As of Jan. 18, the deferred asset account had a cumulative balance of $24 billion, according to data from the U.S. Federal Reserve. These are the accumulated and hidden losses of the US central bank. Michael Gray notes: “The Fed is currently losing $2.2 billion a week. If rates don’t change, that means an annual loss of $114 billion. If the Fed continues to tighten as expected, the weekly losses will only increase . And further: “We forecast that the deferred asset account will grow to at least $240 billion over the next two years.”
Will the Federal Reserve be able to absorb the burden of “deferred assets,” or simply put, losses of this magnitude?
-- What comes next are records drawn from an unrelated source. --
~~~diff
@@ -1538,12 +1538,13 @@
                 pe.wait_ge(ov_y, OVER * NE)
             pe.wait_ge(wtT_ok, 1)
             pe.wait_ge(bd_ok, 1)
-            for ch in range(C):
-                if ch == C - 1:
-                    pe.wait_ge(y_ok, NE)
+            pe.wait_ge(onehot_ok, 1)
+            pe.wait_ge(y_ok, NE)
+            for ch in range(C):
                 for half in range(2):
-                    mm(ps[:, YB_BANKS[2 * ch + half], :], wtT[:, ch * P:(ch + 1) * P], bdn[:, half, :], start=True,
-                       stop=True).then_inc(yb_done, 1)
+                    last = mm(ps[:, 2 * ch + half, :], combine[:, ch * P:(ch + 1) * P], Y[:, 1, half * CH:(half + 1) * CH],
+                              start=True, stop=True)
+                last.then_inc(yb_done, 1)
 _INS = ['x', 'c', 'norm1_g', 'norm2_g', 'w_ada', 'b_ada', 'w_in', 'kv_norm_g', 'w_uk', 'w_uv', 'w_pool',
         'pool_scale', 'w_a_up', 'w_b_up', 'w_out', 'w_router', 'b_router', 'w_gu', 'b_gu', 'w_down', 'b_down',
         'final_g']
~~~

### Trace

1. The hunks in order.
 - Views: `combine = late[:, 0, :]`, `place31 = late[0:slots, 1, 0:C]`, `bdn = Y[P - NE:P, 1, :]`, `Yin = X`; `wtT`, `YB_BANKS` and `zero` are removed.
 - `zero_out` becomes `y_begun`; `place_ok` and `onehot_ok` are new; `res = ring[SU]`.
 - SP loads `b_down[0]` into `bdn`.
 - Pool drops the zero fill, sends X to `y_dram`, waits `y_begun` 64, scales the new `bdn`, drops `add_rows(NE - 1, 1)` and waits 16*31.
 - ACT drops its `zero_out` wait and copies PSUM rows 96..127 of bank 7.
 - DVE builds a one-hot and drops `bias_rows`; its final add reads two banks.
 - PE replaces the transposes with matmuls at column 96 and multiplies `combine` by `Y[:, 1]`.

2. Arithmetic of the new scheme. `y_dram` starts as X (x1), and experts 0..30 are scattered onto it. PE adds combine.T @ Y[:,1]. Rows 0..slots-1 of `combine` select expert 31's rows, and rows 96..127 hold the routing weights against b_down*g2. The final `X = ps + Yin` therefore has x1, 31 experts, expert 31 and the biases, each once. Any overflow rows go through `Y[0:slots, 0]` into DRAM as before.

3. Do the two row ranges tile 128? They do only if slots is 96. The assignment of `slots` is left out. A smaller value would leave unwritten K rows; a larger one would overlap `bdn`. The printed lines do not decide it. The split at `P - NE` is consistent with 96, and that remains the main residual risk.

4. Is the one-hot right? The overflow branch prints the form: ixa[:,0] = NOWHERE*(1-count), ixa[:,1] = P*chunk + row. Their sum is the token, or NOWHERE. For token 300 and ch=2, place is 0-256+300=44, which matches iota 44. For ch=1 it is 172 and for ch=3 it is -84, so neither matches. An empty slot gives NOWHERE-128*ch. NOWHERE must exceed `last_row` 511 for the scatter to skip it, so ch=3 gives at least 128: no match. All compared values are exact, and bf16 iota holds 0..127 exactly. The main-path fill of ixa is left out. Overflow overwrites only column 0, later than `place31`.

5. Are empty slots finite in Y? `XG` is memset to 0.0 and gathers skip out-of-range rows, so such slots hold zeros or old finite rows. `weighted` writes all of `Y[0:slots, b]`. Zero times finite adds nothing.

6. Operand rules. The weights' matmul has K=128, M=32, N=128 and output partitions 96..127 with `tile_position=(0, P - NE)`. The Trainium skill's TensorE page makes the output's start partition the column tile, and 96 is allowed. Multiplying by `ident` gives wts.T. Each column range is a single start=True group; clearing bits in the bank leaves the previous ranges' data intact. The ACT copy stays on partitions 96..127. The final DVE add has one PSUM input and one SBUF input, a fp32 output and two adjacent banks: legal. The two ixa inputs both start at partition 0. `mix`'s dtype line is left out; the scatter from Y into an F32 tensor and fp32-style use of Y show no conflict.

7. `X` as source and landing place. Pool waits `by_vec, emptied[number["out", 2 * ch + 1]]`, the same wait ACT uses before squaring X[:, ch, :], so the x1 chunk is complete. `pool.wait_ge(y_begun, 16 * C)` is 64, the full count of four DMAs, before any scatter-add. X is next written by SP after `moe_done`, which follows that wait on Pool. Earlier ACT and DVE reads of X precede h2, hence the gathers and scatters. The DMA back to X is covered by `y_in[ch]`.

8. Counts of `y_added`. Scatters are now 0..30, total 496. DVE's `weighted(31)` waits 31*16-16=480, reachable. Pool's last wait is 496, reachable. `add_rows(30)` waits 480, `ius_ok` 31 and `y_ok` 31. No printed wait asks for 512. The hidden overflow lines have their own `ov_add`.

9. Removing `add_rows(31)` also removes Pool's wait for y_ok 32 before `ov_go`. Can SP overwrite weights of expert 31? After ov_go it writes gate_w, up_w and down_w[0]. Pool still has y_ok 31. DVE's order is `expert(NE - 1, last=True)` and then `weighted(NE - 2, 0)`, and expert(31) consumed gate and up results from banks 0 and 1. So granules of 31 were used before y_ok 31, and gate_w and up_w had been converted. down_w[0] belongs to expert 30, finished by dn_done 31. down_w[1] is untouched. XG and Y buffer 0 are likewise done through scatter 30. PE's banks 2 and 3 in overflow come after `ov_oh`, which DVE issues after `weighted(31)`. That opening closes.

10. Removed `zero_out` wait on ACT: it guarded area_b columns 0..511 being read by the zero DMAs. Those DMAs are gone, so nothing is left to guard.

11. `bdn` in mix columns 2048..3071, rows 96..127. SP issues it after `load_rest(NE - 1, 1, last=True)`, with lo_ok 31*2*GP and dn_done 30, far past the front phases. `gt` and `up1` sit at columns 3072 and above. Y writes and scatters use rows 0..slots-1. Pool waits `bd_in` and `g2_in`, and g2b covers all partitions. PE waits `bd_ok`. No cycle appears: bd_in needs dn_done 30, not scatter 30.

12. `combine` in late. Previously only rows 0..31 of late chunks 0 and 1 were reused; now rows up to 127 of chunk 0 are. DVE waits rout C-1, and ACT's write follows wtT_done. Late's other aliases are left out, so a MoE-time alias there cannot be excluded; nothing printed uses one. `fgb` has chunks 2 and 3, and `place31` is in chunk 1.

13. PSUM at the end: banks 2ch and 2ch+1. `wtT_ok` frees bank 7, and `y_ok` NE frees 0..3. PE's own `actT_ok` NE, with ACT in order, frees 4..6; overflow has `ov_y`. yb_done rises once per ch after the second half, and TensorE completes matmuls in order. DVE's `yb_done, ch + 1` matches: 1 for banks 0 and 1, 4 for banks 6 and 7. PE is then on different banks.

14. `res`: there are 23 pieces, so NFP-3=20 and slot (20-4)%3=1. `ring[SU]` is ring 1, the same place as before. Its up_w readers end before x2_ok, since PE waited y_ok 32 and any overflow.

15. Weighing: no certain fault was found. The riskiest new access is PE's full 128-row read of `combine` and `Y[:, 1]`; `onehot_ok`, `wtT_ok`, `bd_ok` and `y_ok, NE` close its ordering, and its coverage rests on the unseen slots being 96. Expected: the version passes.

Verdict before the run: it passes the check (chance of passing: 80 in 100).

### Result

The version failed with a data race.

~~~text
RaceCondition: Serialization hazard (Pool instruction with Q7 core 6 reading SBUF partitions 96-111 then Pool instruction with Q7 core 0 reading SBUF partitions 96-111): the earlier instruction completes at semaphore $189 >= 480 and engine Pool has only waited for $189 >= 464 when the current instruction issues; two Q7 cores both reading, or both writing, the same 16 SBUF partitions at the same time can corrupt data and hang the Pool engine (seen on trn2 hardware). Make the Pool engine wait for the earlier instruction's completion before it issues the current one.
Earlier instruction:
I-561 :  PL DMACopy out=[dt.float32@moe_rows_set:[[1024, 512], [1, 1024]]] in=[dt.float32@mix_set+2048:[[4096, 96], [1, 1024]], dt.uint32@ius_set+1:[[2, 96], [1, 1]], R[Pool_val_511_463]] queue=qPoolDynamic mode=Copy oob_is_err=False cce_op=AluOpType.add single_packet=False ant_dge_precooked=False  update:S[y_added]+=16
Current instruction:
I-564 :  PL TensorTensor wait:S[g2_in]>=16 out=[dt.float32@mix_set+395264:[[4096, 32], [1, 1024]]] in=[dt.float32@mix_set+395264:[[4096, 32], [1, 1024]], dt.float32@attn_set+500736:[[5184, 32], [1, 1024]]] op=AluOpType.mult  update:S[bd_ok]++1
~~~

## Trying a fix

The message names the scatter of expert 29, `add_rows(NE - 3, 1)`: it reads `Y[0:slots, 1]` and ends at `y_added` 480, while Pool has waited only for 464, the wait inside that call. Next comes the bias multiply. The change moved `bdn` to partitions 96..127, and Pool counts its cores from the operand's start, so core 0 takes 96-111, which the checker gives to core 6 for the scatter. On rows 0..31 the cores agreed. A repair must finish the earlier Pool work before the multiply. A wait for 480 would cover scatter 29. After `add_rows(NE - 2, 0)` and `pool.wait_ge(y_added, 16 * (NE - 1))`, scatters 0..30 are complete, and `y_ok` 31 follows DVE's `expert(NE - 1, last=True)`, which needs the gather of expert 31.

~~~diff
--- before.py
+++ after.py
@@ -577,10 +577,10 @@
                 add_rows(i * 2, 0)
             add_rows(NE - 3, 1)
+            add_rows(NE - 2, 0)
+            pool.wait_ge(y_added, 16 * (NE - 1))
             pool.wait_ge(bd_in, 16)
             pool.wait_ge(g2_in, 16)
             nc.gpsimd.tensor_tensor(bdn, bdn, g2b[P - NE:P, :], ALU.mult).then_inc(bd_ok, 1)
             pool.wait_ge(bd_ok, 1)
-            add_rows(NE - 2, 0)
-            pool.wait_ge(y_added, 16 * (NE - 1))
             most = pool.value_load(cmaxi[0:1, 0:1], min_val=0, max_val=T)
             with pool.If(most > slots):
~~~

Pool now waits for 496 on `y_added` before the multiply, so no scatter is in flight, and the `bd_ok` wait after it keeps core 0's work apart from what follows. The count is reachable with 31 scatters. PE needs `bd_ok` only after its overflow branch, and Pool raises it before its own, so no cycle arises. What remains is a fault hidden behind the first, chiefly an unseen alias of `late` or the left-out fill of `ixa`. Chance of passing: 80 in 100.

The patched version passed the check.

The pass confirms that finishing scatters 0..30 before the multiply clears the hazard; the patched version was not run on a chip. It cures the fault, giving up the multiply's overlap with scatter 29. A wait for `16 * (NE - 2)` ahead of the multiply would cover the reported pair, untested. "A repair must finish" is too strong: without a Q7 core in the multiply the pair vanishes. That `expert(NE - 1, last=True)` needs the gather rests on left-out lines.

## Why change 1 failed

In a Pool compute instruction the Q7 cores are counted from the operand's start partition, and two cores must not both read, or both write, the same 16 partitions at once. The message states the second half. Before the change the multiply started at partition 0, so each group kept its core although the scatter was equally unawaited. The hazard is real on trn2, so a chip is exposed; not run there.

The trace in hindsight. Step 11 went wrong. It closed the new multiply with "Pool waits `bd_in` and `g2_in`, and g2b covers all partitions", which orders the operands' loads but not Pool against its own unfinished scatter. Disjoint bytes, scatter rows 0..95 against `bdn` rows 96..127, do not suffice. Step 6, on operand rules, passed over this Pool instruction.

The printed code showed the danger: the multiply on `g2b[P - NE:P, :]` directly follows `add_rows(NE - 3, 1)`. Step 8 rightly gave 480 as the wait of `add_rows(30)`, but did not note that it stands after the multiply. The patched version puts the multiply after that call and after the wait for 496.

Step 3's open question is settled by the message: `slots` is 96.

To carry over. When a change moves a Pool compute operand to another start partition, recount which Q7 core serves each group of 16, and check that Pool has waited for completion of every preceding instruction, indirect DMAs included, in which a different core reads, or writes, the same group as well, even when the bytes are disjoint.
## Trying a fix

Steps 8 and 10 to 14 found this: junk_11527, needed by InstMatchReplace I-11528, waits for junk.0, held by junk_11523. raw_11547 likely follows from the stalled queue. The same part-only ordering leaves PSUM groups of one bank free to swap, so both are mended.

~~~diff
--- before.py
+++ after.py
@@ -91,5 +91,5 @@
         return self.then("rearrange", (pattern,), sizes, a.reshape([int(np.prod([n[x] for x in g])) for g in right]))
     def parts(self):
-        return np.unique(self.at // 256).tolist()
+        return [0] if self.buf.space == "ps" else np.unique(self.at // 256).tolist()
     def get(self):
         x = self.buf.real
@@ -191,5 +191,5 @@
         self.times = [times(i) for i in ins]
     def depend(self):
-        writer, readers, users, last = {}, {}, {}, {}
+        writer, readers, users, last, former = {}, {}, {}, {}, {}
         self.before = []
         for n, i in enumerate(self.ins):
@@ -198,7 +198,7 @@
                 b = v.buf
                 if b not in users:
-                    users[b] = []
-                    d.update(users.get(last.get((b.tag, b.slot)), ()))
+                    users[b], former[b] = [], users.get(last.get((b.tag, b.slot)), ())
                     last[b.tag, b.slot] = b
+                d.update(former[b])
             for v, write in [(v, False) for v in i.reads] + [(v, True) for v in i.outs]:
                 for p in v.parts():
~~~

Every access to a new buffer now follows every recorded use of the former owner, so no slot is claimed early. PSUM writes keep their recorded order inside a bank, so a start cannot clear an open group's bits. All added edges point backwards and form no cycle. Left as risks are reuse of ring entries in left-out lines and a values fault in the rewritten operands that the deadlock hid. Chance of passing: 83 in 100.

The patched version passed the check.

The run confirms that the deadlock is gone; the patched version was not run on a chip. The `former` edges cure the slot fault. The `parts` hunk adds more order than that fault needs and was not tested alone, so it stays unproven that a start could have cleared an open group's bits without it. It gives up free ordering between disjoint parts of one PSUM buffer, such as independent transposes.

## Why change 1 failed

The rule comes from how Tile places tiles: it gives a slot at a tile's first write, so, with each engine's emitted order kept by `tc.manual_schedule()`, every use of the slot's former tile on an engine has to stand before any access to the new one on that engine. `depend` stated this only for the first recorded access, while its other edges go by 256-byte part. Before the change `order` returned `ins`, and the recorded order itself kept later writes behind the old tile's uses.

Michael Gray believes that the camouflage of losses under the guise of accumulation of “deferred assets” it may not last a year or two. It is possible, albeit with great effort, to extend to 2030.
Over the past decade, the Fed has been funneling $50-80 billion a year of its profits into the budget. In 2023-2024, on the contrary, won’t the government have to transfer some of the budget funds to close the hole in the Federal Reserve? Or maybe the US central bank will plug this hole with the help of its capital? However, Michael Gray reminds: the total capital of the Fed is the ridiculous amount of 42 billion dollars. Projected losses for 2023 are nearly three times the Fed’s total capital.
Maybe the Fed will resort to the printing press? But then inflation, which the US central bank is fighting as a financial evil of last resort, will accelerate.
Wherever you throw, everywhere is a dead end. Or maybe the owners of the money (the main shareholders of the US Federal Reserve) have already planned the failure of the US central bank, writing off all its losses as hopeless and creating a new institution in its place? Which will issue an entirely new currency called the “digital dollar”?
Michael Gray considers another possible scenario. As U.S. lawmakers, governments, and citizens realize that the Fed has become a burden on taxpayers, there may be calls for a radical change in the status of the U.S. central bank: “As Congress begins to focus on the Fed losing money for the first time in 107 years, which will cost billions of taxpayer dollars, they can put pressure on the administration to take control and limit the Fed’s independence. The situation may escalate further, as discussions will heat up in the coming months to raise the ceiling on [публичния] debt.
Michael Gray says that as of early 2023, America’s biggest financial problem is the debt ceiling issue. Gray himself, however, thinks the problem of Federal Reserve losses is a higher priority: “Much of the stability of our financial system is due to its belief that the Central Bank is strong and in control. Continued weakness could erode that confidence. Again, this may become more meaningful than the teetering on the edge of raising the debt ceiling.